WORK TO COMPLETE
Identify each line in the records below that contains the word "issues", and copy it.

(INPUT DATA begins)

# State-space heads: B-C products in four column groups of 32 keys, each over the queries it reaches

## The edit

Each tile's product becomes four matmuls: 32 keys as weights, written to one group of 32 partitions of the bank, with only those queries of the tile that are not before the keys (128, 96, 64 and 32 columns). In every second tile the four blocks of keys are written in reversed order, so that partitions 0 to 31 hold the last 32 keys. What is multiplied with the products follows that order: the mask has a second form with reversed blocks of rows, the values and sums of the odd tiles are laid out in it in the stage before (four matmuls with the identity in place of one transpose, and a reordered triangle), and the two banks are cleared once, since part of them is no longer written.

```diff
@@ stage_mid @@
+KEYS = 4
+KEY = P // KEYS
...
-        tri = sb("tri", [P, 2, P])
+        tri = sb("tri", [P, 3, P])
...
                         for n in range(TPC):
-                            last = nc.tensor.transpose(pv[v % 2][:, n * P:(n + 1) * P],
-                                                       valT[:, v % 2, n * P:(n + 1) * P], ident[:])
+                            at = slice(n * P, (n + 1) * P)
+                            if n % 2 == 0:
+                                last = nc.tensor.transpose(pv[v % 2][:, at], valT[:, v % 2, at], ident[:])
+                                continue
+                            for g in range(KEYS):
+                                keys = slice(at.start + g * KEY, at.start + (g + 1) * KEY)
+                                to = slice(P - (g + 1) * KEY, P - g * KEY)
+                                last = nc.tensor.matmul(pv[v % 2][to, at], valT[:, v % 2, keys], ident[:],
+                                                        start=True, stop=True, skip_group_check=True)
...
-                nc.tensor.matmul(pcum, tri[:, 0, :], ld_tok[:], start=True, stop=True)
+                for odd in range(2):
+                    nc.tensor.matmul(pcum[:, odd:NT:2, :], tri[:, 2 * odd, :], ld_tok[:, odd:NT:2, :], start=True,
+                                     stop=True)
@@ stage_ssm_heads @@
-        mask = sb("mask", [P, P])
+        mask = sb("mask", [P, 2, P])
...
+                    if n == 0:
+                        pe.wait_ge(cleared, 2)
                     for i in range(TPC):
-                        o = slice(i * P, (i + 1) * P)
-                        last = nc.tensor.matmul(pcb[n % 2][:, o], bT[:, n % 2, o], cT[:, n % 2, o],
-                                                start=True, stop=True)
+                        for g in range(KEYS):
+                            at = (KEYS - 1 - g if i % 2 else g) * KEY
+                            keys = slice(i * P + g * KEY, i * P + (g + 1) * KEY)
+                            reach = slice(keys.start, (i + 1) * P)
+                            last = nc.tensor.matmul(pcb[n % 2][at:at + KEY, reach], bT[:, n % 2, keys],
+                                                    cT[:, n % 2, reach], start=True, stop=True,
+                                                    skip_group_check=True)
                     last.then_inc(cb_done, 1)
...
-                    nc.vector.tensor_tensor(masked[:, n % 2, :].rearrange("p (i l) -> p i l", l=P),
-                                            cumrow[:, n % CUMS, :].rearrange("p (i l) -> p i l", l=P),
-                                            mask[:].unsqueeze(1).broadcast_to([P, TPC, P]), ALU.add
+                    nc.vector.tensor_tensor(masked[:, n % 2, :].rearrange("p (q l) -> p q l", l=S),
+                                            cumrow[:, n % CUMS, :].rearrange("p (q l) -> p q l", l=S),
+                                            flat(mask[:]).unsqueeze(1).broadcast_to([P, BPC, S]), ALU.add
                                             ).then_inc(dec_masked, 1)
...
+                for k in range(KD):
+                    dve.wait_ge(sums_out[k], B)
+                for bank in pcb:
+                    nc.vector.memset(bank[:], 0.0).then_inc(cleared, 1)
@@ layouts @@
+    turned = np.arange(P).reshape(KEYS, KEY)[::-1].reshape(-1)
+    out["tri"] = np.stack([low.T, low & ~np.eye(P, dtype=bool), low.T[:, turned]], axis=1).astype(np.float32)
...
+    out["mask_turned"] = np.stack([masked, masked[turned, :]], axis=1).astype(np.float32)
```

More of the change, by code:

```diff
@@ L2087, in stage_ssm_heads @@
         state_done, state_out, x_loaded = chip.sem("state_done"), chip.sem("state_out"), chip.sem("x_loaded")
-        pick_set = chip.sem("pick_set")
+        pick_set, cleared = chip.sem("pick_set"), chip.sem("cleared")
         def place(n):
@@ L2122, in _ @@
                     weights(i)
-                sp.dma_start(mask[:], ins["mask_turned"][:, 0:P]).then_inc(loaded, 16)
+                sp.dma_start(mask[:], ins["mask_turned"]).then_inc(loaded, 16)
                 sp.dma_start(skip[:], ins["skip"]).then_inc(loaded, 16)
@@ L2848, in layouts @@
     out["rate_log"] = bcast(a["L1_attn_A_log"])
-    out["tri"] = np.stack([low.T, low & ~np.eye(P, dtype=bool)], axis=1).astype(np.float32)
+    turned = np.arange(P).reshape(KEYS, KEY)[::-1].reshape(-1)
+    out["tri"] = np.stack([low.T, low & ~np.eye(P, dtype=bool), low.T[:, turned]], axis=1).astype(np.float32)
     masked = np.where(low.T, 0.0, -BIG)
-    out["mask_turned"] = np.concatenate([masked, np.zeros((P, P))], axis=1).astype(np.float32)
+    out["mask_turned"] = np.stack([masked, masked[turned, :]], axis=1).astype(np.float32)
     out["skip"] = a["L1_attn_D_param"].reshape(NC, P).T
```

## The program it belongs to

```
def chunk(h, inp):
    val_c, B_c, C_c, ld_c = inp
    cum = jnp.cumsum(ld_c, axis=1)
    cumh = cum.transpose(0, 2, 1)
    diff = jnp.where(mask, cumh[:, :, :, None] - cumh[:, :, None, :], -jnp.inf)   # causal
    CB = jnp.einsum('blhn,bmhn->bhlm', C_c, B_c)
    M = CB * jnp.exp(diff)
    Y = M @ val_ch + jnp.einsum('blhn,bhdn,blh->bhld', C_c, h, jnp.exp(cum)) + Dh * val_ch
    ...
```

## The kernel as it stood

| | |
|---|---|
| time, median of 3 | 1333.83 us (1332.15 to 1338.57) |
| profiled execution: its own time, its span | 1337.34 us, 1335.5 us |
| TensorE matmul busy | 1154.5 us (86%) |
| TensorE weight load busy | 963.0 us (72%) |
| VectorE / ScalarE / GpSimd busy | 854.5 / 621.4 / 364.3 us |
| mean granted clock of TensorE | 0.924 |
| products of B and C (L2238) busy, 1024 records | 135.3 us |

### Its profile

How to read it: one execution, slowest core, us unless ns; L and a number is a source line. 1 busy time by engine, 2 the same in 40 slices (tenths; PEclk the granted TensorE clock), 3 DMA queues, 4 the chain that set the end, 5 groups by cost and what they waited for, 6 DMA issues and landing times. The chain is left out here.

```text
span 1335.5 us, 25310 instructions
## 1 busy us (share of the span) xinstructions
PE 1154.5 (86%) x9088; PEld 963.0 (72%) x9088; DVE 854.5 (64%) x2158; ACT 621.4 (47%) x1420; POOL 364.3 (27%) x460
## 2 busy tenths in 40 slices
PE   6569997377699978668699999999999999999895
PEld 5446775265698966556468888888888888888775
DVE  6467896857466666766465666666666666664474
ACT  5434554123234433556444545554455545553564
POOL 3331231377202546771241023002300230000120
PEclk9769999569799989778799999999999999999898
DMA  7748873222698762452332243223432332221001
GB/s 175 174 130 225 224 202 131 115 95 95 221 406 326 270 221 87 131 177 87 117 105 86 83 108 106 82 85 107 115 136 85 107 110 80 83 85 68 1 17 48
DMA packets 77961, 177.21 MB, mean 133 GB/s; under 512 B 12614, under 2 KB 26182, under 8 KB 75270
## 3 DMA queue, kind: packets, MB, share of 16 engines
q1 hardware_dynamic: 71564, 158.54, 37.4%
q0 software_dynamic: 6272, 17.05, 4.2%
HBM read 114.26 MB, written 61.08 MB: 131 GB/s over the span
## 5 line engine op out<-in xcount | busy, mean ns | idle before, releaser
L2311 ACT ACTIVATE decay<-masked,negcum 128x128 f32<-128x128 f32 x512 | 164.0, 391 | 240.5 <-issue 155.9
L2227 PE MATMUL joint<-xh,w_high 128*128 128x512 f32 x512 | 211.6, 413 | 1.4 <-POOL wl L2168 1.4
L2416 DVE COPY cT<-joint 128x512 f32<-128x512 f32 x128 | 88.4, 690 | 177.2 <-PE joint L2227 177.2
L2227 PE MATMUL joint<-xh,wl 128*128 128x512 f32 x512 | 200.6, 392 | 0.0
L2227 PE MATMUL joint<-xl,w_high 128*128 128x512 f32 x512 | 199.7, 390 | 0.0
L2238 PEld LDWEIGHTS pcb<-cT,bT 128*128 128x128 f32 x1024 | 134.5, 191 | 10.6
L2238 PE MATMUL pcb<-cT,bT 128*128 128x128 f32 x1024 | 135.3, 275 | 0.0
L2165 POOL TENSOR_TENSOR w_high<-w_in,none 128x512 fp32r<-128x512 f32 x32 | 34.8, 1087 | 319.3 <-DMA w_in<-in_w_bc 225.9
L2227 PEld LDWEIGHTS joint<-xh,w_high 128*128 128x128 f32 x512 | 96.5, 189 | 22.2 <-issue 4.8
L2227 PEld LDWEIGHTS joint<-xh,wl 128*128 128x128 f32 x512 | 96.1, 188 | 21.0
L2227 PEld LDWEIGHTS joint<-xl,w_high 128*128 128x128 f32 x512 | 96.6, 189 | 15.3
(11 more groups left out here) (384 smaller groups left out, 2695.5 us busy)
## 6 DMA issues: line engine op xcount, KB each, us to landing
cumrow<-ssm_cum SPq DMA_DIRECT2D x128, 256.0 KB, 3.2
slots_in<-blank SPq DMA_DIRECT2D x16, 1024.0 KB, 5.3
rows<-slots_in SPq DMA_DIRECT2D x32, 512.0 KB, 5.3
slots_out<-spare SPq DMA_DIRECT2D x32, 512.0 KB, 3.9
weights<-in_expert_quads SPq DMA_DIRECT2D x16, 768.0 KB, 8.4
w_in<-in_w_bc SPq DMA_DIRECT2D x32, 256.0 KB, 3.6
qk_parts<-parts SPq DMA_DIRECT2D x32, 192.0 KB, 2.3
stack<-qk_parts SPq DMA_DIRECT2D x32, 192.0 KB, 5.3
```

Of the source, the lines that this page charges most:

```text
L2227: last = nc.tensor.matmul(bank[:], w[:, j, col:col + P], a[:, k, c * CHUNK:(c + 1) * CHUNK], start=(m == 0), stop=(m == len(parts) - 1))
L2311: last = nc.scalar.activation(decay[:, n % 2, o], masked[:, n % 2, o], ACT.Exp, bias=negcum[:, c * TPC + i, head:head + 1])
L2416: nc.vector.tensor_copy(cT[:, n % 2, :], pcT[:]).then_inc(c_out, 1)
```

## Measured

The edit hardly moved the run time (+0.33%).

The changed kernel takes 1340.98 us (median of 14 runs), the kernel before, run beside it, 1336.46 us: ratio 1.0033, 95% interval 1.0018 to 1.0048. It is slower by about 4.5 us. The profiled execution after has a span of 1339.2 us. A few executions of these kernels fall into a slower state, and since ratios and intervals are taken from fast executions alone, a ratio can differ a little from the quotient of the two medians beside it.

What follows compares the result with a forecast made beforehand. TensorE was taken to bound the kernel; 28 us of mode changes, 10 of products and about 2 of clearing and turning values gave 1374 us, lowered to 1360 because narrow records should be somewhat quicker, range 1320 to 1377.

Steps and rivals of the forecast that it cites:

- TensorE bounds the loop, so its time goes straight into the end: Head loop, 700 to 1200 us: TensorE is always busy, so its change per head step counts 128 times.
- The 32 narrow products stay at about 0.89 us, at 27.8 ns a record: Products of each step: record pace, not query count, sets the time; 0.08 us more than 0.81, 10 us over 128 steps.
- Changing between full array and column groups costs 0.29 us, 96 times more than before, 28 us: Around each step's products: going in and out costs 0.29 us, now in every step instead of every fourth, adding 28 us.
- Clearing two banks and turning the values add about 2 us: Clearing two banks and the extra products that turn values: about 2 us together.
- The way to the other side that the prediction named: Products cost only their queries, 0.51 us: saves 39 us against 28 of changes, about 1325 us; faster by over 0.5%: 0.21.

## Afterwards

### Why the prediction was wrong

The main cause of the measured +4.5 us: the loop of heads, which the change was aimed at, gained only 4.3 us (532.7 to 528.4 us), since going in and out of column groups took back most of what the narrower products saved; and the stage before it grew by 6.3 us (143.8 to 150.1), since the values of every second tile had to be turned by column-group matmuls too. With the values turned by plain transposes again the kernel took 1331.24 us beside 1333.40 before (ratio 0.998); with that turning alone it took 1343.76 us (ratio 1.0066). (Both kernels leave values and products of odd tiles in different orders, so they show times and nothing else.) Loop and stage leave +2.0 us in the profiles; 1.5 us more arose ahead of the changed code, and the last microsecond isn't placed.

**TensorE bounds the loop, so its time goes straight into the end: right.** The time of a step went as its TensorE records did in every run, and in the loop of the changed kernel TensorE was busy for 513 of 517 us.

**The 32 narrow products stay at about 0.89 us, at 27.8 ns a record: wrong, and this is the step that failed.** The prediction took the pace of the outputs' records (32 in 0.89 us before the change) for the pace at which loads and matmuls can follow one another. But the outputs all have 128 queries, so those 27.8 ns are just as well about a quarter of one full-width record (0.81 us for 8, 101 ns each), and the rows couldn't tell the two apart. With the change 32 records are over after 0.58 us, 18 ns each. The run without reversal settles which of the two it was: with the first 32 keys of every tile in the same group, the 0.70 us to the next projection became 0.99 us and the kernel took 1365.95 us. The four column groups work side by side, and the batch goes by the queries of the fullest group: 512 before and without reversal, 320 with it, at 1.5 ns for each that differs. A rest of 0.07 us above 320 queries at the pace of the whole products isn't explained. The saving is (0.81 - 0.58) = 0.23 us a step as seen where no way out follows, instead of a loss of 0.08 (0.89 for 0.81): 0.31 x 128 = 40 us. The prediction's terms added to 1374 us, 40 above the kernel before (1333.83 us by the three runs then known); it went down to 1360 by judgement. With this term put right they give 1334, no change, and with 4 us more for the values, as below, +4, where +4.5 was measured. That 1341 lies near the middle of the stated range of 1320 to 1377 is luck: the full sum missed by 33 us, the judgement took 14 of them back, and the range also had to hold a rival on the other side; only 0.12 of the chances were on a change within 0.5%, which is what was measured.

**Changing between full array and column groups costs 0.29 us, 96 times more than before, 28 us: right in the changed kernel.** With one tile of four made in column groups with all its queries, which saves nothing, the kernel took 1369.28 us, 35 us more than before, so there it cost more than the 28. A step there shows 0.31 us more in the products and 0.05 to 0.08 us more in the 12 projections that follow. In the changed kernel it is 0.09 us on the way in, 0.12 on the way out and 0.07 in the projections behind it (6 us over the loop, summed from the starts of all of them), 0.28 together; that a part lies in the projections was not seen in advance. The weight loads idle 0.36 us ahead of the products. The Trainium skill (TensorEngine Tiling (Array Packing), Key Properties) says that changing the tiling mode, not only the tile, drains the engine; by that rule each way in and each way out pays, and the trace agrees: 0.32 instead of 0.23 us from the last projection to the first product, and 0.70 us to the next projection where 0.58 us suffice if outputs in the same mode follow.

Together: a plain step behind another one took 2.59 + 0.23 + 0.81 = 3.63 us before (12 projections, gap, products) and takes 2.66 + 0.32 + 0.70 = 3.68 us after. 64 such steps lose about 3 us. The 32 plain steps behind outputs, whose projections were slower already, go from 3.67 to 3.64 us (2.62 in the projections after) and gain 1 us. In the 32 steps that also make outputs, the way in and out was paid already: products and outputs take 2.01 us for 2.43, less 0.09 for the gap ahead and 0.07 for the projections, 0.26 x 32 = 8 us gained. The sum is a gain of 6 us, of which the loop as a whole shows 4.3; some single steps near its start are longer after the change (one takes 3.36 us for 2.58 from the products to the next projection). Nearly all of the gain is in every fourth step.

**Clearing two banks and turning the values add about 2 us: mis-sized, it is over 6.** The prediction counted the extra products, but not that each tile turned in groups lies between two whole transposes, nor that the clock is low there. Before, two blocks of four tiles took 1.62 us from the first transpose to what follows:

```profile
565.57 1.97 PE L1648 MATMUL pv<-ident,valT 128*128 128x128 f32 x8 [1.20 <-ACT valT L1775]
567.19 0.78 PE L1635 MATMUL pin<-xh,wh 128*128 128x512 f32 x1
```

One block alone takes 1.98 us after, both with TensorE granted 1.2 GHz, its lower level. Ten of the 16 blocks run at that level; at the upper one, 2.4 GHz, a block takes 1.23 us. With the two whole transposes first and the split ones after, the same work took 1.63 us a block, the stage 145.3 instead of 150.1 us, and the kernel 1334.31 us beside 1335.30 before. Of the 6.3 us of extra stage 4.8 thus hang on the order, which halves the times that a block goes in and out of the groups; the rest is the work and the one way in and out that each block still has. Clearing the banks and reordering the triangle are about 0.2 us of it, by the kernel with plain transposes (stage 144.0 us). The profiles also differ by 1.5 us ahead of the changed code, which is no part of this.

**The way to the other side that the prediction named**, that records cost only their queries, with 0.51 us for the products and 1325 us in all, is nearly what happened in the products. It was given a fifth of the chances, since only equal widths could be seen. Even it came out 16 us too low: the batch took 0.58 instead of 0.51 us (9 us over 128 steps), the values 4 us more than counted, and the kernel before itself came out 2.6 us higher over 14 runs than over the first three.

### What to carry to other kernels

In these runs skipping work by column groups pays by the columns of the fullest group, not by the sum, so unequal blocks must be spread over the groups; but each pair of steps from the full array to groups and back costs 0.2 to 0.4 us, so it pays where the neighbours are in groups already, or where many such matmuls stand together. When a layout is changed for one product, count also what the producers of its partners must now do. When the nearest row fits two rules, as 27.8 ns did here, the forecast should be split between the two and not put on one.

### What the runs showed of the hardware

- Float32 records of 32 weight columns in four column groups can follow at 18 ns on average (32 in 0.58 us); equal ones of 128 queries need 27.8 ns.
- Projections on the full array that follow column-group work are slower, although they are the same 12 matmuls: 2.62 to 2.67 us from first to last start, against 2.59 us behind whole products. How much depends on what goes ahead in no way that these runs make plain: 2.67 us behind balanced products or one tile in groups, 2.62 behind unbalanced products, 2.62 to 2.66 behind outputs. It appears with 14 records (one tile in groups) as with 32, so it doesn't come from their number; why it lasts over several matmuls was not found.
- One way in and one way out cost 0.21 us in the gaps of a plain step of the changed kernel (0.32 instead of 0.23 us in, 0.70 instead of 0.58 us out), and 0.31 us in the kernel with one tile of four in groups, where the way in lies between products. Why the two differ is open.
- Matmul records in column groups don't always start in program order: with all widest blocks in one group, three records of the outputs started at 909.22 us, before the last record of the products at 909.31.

(INPUT DATA ends)

ANSWER
How to read it: one execution, slowest core, us unless ns; L and a number is a source line. 1 busy time by engine, 2 the same in 40 slices (tenths; PEclk the granted TensorE clock), 3 DMA queues, 4 the chain that set the end, 5 groups by cost and what they waited for, 6 DMA issues and landing times. The chain is left out here.
## 6 DMA issues: line engine op xcount, KB each, us to landing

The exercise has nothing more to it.